Awal bulan ini, para eksekutif dari beberapa perusahaan teknologi besar paling berpengaruh bertemu dengan pemerintahan Biden untuk membahas strategi menghadapi krisis yang akan datang yang disebabkan oleh pelatihan kecerdasan buatan yang intensif energi.
Kepala Staf Gedung Putih Jeff Zients, Penasihat Ekonomi Nasional Lael Brainard, Penasihat Iklim Nasional Ali Zaidi, Penasihat Senior Presiden untuk Kebijakan Iklim Internasional John Podesta dan pejabat pemerintah lainnya bertemu dengan banyak pemimpin industri teknologi, termasuk Presiden Alphabet Ruth Porat, Amazon Web Kepala Eksekutif Layanan CEO Matt Garman dan CEO OpenAI Sam Altman.

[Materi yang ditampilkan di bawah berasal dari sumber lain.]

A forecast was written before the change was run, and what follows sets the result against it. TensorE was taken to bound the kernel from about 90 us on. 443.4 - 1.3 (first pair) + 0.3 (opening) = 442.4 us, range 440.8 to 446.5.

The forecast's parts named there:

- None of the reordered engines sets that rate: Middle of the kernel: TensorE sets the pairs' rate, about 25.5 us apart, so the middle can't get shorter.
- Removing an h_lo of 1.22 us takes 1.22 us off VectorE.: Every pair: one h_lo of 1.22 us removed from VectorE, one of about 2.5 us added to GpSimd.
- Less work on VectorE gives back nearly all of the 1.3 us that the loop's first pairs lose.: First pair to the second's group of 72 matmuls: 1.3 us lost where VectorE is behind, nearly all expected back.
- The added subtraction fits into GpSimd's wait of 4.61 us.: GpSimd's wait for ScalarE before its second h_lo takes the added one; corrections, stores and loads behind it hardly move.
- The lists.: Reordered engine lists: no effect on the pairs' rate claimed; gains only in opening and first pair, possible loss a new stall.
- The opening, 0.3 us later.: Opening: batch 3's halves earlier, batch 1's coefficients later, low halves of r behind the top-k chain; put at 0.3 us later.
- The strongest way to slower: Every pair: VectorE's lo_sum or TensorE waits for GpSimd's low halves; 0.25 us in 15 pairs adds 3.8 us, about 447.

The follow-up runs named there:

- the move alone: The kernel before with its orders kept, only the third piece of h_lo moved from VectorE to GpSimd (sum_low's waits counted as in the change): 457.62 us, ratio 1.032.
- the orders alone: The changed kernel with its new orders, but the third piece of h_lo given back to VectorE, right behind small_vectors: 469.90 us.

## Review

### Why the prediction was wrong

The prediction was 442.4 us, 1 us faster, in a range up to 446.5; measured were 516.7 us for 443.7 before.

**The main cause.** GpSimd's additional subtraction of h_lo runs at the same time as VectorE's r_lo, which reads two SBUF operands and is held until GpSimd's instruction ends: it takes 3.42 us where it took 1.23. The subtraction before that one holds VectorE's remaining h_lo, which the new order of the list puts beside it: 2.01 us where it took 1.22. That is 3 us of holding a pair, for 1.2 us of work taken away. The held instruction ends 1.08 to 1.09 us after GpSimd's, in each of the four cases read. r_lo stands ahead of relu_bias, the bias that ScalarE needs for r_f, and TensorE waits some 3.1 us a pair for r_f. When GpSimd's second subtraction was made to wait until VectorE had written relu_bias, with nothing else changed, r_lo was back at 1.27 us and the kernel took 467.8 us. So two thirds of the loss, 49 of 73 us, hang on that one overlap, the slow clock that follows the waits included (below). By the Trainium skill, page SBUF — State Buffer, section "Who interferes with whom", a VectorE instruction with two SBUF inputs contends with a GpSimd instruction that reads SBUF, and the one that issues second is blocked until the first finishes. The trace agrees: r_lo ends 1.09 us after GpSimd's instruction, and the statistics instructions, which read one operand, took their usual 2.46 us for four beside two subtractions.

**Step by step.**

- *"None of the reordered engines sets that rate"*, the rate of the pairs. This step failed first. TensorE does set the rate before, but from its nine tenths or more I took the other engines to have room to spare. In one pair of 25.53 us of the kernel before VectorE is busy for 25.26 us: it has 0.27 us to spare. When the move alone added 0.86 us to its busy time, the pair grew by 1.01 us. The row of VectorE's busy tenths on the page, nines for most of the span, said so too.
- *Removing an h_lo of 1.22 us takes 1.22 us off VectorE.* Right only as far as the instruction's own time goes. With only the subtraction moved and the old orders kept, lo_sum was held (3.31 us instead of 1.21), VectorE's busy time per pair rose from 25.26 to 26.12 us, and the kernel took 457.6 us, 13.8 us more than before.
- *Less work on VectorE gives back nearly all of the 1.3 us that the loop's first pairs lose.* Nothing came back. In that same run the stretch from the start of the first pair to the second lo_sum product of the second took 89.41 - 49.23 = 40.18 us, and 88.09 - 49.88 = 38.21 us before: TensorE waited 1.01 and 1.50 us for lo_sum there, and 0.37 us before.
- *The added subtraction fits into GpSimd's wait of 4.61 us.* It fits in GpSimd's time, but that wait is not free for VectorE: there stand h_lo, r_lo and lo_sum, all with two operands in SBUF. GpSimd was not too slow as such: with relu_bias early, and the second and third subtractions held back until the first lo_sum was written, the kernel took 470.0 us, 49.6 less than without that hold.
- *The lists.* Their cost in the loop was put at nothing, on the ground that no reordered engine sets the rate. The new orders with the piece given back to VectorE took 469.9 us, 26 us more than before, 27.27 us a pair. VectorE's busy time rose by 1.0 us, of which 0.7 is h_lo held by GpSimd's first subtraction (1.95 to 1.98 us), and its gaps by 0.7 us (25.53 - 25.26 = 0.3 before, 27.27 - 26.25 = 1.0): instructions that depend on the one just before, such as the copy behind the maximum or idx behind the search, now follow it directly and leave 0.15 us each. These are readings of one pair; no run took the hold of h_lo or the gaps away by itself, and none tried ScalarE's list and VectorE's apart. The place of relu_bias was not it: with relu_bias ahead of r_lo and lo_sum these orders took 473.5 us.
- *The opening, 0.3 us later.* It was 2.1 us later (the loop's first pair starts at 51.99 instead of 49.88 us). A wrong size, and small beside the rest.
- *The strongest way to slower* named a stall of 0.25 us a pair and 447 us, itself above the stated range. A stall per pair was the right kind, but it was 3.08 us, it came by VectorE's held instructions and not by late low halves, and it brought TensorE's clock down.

Ini bukan pertama kalinya pemerintahan Biden bermitra dengan perusahaan-perusahaan besar untuk mengatasi masalah energi sambil menyusun kebijakan yang meniadakan upaya mereka sendiri untuk memperkuat basis industri dan energi AS.
OpenAI gembira karena pemerintahan Biden mengumumkan rencana untuk berinvestasi dalam proyek infrastruktur pusat data setelah diskusi tersebut. Sebagai tanggapan, OpenAI mengatakan kepada CNBC bahwa perusahaan “menghargainya[s] gedung Putih [for] Diselenggarakannya pertemuan ini mengakui prioritas infrastruktur dalam menciptakan lapangan kerja, membantu memastikan bahwa manfaat kecerdasan buatan didistribusikan secara luas, dan memastikan bahwa Amerika Serikat terus menjadi yang terdepan dalam inovasi kecerdasan buatan.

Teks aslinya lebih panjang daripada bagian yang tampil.